Problem statement: Take the data below and extract the lines from the one with "for k in (t0, t0" to the one with "t_ff[t] = box[0]", inclusive, exactly as written.

───── Data listing ─────

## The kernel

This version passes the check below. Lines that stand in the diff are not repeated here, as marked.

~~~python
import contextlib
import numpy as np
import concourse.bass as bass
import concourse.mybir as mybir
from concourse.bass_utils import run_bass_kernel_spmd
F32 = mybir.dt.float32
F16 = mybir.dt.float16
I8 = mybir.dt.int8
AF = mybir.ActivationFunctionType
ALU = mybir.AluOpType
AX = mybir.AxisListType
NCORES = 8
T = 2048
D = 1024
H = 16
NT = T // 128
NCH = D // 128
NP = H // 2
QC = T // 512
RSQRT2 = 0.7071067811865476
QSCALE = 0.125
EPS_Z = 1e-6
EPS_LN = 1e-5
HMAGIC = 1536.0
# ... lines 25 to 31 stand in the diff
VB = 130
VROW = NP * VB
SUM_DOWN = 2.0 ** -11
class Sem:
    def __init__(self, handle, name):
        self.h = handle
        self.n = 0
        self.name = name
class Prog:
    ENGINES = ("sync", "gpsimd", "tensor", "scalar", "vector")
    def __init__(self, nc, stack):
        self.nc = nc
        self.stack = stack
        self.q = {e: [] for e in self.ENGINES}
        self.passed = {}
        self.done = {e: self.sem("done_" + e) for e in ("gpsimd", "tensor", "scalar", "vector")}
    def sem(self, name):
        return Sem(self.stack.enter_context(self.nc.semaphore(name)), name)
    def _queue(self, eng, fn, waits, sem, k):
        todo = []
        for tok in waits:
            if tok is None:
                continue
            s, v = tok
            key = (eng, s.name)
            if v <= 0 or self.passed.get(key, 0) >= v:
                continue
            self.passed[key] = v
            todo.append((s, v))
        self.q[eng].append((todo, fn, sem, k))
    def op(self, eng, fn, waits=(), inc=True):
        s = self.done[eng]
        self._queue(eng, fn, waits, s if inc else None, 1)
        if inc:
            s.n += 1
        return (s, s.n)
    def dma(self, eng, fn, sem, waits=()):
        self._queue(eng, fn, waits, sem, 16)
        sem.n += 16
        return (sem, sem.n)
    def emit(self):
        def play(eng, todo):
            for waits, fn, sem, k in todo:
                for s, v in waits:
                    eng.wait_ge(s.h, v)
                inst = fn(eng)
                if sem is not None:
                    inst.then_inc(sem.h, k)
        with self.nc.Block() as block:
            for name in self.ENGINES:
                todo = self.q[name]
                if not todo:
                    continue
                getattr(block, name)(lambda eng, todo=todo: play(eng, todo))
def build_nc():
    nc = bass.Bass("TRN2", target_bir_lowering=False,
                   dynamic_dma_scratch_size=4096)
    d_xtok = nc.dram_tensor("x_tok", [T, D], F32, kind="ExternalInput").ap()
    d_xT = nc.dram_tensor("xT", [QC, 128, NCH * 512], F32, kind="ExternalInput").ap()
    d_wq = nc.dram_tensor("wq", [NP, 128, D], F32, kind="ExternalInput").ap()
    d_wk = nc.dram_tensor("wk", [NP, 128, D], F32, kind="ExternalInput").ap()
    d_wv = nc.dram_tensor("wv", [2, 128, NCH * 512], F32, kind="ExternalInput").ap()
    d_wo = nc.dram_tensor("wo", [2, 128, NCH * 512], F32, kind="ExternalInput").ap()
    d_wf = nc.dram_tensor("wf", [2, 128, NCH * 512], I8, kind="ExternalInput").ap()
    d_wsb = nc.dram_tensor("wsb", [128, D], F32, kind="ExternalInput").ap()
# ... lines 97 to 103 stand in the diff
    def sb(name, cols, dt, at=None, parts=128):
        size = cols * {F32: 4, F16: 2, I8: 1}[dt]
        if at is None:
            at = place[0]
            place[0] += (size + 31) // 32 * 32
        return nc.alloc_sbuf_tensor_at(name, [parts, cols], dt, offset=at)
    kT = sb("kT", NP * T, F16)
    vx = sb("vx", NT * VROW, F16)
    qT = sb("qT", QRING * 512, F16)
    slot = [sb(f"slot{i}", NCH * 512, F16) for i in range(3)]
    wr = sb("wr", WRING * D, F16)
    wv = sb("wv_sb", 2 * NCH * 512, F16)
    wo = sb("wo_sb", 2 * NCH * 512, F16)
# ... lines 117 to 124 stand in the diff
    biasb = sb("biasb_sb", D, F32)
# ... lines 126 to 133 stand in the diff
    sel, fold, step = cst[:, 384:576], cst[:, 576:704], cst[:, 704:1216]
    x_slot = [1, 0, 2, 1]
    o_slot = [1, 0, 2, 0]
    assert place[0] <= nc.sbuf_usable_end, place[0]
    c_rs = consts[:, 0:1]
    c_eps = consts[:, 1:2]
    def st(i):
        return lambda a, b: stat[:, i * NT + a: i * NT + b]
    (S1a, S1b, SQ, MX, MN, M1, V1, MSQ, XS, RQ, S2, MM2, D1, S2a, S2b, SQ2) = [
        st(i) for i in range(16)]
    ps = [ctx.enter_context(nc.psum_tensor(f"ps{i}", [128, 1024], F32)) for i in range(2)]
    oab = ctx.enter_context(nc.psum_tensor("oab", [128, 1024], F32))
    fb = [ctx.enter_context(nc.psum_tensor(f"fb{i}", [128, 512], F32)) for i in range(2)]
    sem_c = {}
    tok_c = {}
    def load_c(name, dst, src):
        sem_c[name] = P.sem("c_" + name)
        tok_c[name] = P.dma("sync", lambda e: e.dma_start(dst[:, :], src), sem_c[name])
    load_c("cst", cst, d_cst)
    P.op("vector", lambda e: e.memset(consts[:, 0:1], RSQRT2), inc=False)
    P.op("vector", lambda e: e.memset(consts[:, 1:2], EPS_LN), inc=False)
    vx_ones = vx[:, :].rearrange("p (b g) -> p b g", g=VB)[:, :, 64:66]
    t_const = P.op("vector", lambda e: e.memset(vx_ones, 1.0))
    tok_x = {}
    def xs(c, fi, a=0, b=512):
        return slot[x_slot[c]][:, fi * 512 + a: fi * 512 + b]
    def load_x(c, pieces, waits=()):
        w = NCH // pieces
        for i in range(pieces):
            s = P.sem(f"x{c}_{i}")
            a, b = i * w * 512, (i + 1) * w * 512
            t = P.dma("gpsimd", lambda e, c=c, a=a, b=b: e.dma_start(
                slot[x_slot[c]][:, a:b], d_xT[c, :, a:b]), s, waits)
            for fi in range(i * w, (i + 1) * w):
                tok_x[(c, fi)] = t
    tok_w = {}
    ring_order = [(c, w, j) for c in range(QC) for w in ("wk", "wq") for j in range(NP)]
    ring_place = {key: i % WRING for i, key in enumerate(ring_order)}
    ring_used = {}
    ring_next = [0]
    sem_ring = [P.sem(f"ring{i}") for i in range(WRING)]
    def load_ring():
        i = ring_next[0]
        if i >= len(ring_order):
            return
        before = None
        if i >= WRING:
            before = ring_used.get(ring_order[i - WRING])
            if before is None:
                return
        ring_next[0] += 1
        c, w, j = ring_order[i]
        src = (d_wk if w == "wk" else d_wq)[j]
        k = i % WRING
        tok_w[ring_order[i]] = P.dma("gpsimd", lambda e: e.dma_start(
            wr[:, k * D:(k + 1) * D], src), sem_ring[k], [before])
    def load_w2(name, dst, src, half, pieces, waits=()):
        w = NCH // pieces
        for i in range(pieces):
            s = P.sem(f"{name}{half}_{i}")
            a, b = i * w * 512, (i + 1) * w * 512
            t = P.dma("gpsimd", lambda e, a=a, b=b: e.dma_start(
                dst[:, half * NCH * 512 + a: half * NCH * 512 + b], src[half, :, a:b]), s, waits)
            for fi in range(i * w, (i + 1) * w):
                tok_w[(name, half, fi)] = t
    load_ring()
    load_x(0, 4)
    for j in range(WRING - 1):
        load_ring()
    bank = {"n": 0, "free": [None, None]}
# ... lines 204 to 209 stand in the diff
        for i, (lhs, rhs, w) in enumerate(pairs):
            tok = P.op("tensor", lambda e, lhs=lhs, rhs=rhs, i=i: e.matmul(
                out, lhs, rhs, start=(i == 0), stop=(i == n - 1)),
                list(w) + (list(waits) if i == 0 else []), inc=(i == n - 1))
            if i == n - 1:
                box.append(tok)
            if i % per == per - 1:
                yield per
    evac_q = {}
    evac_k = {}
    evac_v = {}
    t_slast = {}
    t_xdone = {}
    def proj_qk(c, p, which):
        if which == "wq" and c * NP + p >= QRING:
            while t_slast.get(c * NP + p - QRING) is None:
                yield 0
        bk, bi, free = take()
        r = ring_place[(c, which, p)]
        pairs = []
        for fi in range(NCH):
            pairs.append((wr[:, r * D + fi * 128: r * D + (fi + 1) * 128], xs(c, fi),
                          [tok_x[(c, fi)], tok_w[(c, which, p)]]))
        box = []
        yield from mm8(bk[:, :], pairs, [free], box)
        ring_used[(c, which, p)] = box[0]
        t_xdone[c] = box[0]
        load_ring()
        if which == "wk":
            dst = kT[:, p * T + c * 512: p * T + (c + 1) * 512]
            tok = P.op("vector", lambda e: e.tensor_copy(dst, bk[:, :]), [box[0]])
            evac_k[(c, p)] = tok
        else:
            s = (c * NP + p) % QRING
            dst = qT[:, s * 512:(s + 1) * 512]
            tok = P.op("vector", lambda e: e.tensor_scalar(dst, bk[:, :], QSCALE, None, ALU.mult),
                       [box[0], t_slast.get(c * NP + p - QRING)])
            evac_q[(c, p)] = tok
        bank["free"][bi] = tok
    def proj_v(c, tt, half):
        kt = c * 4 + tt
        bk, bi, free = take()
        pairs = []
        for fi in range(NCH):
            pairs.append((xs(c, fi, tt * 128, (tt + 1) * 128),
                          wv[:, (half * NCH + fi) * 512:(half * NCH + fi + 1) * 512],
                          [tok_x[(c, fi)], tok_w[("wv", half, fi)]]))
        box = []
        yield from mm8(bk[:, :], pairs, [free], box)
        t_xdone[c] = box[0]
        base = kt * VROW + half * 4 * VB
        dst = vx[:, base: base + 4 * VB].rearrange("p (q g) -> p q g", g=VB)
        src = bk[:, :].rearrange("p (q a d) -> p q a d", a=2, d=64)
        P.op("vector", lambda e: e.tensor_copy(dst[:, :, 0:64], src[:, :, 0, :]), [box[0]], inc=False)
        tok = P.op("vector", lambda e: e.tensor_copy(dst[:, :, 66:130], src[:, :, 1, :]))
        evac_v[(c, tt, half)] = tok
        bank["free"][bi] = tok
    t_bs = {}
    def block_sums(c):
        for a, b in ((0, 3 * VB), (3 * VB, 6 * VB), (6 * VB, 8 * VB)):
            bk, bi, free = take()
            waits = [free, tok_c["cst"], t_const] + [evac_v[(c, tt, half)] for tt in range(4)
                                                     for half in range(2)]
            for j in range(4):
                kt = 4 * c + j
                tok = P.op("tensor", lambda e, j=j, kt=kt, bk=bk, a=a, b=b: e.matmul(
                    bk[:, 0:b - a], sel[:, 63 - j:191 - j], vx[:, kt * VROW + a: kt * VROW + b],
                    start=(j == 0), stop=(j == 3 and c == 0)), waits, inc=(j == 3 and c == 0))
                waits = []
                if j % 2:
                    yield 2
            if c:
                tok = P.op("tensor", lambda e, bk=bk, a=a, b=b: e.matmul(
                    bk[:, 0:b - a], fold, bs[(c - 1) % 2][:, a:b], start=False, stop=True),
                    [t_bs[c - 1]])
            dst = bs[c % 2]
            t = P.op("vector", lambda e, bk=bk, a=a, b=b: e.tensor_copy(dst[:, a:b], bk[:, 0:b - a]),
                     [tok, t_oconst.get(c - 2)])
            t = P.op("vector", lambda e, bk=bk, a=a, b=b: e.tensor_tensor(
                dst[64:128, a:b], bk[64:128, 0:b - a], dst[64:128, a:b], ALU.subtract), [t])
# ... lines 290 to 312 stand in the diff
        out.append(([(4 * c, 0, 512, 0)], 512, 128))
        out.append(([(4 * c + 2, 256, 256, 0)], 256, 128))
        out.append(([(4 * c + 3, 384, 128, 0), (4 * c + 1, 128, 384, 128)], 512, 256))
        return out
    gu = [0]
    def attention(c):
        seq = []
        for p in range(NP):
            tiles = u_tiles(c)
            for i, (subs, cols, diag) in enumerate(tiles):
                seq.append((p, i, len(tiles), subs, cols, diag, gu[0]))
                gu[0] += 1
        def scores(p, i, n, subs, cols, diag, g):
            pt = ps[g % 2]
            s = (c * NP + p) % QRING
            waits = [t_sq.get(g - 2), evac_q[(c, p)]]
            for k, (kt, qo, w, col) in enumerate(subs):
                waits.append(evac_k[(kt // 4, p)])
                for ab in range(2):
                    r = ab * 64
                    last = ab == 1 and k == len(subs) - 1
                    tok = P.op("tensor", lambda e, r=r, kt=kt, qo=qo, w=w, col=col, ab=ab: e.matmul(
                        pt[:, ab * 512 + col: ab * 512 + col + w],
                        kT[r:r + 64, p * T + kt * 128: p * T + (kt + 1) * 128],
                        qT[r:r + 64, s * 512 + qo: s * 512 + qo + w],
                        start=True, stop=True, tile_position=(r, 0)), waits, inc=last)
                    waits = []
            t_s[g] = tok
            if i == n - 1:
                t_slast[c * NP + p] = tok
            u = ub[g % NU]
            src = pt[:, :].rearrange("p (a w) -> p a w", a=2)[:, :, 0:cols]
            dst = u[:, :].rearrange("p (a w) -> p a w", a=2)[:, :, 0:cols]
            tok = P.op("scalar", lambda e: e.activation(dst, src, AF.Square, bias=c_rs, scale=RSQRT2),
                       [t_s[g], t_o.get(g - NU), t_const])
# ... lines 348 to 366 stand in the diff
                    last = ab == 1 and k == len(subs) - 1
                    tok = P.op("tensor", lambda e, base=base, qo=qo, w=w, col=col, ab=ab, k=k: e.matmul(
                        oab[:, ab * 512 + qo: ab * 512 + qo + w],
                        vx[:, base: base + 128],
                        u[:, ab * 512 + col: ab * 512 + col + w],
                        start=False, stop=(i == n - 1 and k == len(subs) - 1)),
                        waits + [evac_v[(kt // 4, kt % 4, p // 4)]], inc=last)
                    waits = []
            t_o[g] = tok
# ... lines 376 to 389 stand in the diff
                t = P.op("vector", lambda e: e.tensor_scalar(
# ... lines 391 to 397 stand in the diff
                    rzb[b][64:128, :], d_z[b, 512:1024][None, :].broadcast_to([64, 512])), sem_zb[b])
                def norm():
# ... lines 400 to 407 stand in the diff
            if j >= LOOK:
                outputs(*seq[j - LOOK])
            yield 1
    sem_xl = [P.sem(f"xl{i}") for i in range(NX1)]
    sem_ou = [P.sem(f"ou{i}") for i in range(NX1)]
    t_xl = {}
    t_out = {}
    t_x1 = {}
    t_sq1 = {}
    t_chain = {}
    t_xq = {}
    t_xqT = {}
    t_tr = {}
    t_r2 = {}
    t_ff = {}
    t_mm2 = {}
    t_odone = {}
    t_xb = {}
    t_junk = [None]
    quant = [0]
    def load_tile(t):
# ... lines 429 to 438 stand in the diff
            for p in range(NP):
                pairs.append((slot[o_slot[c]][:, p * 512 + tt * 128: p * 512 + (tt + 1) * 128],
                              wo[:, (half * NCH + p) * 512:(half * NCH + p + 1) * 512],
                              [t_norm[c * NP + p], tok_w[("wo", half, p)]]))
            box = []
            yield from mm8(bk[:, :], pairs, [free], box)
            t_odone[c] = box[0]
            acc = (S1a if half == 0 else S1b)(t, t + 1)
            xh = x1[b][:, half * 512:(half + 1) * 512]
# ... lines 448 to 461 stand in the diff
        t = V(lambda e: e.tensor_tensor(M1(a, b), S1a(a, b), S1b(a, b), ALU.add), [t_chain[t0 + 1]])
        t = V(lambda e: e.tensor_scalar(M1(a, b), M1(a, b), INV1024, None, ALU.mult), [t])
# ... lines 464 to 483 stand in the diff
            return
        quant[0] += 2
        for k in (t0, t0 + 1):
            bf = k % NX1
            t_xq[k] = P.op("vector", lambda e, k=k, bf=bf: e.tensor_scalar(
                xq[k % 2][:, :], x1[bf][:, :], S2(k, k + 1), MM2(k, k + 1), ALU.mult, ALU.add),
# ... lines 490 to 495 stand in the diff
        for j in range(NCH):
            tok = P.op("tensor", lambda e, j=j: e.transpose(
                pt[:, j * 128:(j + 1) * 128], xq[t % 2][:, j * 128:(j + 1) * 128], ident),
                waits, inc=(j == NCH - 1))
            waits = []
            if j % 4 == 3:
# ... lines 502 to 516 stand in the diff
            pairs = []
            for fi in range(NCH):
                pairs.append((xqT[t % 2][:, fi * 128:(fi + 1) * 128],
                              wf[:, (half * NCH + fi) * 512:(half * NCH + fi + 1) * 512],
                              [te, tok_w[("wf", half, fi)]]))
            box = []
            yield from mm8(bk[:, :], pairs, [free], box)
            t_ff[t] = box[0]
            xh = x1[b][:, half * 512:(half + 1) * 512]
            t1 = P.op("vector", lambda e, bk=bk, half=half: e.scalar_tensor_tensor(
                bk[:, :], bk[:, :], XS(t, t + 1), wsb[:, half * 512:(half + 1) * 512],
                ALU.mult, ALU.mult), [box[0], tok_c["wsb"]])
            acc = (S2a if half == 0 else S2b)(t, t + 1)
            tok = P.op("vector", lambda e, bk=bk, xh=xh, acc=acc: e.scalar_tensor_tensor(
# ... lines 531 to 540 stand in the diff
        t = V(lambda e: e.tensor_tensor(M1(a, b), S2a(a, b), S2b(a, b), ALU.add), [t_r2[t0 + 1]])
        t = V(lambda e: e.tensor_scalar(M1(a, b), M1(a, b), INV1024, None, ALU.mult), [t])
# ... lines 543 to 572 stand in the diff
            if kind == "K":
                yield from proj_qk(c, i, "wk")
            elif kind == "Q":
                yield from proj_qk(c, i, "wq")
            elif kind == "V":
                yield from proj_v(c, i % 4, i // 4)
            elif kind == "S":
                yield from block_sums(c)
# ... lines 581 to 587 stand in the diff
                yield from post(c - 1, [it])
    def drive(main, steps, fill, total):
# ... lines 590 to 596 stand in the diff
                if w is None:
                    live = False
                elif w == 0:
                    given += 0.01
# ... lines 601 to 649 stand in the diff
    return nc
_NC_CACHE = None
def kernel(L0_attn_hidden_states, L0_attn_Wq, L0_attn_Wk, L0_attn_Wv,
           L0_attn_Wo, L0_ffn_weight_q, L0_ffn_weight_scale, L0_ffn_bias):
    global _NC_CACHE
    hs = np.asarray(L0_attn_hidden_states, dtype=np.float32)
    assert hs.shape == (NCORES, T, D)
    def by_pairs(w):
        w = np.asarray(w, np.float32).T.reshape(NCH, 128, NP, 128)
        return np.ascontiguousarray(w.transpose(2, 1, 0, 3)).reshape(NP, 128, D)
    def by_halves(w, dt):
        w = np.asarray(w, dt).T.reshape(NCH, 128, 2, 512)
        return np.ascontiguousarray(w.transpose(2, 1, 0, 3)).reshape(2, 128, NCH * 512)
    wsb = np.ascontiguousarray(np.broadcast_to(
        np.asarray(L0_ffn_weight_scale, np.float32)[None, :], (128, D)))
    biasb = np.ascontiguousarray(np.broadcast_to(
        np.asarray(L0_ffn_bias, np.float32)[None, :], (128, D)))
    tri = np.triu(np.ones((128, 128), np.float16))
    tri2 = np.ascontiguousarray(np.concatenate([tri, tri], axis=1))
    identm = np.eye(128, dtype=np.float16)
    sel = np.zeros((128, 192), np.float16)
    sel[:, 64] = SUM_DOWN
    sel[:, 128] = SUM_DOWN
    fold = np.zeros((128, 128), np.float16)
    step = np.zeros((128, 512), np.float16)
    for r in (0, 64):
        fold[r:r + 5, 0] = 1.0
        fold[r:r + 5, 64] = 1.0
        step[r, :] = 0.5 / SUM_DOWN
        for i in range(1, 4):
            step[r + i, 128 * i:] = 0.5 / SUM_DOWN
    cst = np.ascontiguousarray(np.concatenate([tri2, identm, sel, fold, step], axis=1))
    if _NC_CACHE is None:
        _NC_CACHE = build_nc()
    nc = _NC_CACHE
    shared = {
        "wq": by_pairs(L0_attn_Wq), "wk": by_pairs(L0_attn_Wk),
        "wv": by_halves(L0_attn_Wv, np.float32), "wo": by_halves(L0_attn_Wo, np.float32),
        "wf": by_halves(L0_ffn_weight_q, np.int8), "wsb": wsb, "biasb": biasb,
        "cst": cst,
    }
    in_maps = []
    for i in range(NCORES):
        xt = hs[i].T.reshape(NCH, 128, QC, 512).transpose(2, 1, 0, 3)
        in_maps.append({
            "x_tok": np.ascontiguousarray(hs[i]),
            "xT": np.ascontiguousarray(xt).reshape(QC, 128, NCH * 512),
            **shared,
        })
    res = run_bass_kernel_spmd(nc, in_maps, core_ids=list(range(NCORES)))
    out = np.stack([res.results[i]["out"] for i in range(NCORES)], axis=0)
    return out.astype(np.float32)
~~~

─────

Your solution:
        for k in (t0, t0 + 1):
            bf = k % NX1
            t_xq[k] = P.op("vector", lambda e, k=k, bf=bf: e.tensor_scalar(
                xq[k % 2][:, :], x1[bf][:, :], S2(k, k + 1), MM2(k, k + 1), ALU.mult, ALU.add),
# ... lines 490 to 495 stand in the diff
        for j in range(NCH):
            tok = P.op("tensor", lambda e, j=j: e.transpose(
                pt[:, j * 128:(j + 1) * 128], xq[t % 2][:, j * 128:(j + 1) * 128], ident),
                waits, inc=(j == NCH - 1))
            waits = []
            if j % 4 == 3:
# ... lines 502 to 516 stand in the diff
            pairs = []
            for fi in range(NCH):
                pairs.append((xqT[t % 2][:, fi * 128:(fi + 1) * 128],
                              wf[:, (half * NCH + fi) * 512:(half * NCH + fi + 1) * 512],
                              [te, tok_w[("wf", half, fi)]]))
            box = []
            yield from mm8(bk[:, :], pairs, [free], box)
            t_ff[t] = box[0]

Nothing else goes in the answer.